Collected data

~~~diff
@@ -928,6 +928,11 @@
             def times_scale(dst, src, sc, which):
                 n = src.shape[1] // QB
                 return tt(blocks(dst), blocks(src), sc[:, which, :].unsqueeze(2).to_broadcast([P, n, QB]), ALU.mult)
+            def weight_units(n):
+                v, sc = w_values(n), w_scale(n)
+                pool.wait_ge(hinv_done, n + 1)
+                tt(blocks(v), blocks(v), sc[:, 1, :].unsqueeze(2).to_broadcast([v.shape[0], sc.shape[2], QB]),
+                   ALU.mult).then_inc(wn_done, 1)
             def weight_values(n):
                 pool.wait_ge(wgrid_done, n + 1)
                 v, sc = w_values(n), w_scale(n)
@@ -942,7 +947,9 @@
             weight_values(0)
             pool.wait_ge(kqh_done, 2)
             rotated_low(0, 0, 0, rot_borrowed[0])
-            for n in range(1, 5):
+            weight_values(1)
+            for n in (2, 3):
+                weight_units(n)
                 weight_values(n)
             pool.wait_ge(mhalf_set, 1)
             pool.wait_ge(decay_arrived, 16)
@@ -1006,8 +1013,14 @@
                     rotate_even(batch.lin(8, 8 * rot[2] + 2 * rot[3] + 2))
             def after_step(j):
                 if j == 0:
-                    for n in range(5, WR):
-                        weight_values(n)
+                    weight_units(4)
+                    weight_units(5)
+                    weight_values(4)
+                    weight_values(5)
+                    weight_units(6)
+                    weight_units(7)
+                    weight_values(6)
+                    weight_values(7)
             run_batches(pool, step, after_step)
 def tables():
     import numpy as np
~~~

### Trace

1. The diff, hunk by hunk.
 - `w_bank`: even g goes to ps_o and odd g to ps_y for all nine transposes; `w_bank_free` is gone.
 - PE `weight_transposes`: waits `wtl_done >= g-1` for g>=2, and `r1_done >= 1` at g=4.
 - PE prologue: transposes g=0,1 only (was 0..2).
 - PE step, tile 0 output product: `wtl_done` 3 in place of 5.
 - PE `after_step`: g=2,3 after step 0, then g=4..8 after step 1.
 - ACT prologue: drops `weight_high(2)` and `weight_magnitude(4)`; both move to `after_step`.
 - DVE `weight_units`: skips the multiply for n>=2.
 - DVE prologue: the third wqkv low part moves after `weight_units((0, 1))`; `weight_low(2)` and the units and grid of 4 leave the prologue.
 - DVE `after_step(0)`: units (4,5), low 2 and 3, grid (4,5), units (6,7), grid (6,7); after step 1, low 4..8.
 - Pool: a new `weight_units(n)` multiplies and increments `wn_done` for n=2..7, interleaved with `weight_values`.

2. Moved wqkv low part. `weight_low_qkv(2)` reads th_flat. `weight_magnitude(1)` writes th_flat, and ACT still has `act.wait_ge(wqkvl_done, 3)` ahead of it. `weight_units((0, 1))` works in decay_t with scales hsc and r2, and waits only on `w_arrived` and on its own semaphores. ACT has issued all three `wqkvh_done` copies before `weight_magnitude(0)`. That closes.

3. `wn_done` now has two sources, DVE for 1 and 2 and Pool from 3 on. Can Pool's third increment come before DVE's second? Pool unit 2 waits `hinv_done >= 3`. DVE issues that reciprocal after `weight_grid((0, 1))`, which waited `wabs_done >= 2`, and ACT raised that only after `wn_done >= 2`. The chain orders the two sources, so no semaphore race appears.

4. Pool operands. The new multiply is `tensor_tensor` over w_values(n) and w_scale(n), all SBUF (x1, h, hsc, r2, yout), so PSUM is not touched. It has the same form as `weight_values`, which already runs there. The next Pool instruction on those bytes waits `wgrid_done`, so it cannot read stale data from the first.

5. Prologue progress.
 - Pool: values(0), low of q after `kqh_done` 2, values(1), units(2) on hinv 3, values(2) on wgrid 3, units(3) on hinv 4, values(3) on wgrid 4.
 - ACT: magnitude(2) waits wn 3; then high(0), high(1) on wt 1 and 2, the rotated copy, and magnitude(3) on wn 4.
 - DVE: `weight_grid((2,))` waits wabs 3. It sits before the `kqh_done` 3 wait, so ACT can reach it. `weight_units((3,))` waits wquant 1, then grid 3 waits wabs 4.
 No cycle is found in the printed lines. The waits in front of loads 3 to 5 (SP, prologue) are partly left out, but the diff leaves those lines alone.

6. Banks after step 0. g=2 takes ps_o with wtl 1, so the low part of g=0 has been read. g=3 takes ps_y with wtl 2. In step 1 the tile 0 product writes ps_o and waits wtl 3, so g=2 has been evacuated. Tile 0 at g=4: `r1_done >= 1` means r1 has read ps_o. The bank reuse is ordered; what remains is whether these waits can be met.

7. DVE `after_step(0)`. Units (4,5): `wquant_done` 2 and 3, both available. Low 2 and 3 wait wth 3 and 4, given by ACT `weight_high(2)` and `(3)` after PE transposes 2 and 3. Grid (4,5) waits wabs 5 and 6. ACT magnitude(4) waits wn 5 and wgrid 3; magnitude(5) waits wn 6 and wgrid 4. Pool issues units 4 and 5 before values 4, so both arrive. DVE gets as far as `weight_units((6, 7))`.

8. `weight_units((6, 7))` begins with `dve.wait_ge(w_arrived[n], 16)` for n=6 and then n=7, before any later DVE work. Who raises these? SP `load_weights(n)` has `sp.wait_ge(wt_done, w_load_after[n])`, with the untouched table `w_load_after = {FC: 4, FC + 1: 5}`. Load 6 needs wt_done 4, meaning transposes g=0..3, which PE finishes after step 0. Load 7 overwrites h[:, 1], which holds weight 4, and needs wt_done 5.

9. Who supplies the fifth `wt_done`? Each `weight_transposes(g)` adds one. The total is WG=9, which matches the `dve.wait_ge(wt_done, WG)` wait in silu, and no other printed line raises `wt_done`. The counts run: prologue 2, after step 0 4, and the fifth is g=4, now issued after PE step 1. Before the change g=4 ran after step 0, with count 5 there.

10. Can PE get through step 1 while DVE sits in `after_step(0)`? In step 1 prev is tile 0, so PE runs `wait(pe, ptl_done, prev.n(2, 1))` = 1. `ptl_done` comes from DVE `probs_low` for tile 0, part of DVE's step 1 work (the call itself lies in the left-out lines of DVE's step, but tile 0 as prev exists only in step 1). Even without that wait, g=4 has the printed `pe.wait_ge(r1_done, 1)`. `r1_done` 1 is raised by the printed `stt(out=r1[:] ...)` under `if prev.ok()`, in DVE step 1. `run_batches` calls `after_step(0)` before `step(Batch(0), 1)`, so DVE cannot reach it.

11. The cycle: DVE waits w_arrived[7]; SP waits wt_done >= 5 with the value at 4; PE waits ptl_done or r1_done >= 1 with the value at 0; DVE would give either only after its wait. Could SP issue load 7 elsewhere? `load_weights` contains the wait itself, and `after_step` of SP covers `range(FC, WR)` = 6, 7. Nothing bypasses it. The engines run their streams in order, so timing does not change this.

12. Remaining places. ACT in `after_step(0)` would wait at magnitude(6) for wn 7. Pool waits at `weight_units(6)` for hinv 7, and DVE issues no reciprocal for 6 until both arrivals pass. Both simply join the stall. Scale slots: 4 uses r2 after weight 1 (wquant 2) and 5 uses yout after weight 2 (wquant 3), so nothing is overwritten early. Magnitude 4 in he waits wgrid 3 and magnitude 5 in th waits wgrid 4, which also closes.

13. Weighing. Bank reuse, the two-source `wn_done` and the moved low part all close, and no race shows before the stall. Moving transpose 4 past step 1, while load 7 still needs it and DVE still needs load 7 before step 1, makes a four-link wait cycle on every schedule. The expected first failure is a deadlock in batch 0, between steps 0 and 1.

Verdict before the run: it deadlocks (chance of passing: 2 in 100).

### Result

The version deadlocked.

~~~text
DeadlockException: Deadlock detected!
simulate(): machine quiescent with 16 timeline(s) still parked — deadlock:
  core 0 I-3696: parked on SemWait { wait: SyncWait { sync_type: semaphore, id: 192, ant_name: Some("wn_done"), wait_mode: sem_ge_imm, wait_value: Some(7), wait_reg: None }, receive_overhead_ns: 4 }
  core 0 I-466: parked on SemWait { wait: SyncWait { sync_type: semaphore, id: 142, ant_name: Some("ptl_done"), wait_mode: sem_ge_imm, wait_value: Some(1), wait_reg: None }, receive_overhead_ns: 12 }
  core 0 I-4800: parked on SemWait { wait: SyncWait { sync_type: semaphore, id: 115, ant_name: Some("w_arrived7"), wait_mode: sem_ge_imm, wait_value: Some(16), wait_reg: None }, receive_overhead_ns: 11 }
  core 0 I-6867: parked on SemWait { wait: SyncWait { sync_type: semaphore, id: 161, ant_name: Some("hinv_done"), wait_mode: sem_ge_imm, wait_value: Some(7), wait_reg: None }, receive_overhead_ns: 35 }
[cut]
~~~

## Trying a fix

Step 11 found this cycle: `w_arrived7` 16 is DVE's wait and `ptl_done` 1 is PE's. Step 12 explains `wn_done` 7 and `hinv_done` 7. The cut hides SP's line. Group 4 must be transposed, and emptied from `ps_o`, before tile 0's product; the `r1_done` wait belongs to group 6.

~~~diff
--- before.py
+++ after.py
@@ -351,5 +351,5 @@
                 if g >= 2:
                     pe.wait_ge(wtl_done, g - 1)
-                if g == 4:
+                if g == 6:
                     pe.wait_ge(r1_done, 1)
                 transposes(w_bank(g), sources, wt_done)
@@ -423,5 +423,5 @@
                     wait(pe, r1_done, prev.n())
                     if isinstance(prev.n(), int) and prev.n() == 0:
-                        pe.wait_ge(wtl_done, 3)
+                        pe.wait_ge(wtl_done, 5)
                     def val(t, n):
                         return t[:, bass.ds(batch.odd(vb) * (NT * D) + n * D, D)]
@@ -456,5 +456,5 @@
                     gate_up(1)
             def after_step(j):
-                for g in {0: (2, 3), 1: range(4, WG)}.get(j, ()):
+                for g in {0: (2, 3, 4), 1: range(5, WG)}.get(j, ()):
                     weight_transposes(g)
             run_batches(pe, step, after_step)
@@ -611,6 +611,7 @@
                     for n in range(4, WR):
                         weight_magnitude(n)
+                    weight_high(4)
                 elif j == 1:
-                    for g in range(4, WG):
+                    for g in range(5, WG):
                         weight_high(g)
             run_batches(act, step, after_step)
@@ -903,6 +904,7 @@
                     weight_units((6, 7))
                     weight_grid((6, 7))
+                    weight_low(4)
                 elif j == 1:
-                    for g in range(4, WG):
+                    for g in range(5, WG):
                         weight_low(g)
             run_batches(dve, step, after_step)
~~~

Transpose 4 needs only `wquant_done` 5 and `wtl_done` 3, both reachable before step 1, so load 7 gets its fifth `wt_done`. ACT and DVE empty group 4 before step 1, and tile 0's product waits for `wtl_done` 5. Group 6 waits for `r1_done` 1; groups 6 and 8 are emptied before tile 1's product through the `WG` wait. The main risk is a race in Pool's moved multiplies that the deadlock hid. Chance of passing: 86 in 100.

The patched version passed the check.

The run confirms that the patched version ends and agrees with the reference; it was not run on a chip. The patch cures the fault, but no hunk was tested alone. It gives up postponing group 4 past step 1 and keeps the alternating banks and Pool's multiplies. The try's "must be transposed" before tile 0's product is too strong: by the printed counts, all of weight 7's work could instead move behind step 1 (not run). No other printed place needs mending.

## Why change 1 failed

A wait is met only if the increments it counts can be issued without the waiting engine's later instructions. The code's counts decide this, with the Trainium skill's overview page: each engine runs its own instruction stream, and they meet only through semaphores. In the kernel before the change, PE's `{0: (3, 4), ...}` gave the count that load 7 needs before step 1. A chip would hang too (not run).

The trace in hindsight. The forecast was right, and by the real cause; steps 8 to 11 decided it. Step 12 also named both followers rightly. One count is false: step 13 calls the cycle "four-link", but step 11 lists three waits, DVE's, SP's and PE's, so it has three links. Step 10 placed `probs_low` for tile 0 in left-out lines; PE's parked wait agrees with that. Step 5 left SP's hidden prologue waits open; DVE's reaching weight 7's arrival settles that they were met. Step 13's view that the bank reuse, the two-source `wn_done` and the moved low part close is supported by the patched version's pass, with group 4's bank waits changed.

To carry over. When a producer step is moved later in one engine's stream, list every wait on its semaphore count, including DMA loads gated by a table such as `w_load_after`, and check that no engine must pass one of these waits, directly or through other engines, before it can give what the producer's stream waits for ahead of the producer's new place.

* **Assigned task**:
Print the first line of the records above and each line after it, exactly, through the line with "multiply for n>=2.".

* **Reply to the exercise**:
~~~diff
@@ -928,6 +928,11 @@
             def times_scale(dst, src, sc, which):
                 n = src.shape[1] // QB
                 return tt(blocks(dst), blocks(src), sc[:, which, :].unsqueeze(2).to_broadcast([P, n, QB]), ALU.mult)
+            def weight_units(n):
+                v, sc = w_values(n), w_scale(n)
+                pool.wait_ge(hinv_done, n + 1)
+                tt(blocks(v), blocks(v), sc[:, 1, :].unsqueeze(2).to_broadcast([v.shape[0], sc.shape[2], QB]),
+                   ALU.mult).then_inc(wn_done, 1)
             def weight_values(n):
                 pool.wait_ge(wgrid_done, n + 1)
                 v, sc = w_values(n), w_scale(n)
@@ -942,7 +947,9 @@
             weight_values(0)
             pool.wait_ge(kqh_done, 2)
             rotated_low(0, 0, 0, rot_borrowed[0])
-            for n in range(1, 5):
+            weight_values(1)
+            for n in (2, 3):
+                weight_units(n)
                 weight_values(n)
             pool.wait_ge(mhalf_set, 1)
             pool.wait_ge(decay_arrived, 16)
@@ -1006,8 +1013,14 @@
                     rotate_even(batch.lin(8, 8 * rot[2] + 2 * rot[3] + 2))
             def after_step(j):
                 if j == 0:
-                    for n in range(5, WR):
-                        weight_values(n)
+                    weight_units(4)
+                    weight_units(5)
+                    weight_values(4)
+                    weight_values(5)
+                    weight_units(6)
+                    weight_units(7)
+                    weight_values(6)
+                    weight_values(7)
             run_batches(pool, step, after_step)
 def tables():
     import numpy as np
~~~

### Trace

1. The diff, hunk by hunk.
 - `w_bank`: even g goes to ps_o and odd g to ps_y for all nine transposes; `w_bank_free` is gone.
 - PE `weight_transposes`: waits `wtl_done >= g-1` for g>=2, and `r1_done >= 1` at g=4.
 - PE prologue: transposes g=0,1 only (was 0..2).
 - PE step, tile 0 output product: `wtl_done` 3 in place of 5.
 - PE `after_step`: g=2,3 after step 0, then g=4..8 after step 1.
 - ACT prologue: drops `weight_high(2)` and `weight_magnitude(4)`; both move to `after_step`.
 - DVE `weight_units`: skips the multiply for n>=2.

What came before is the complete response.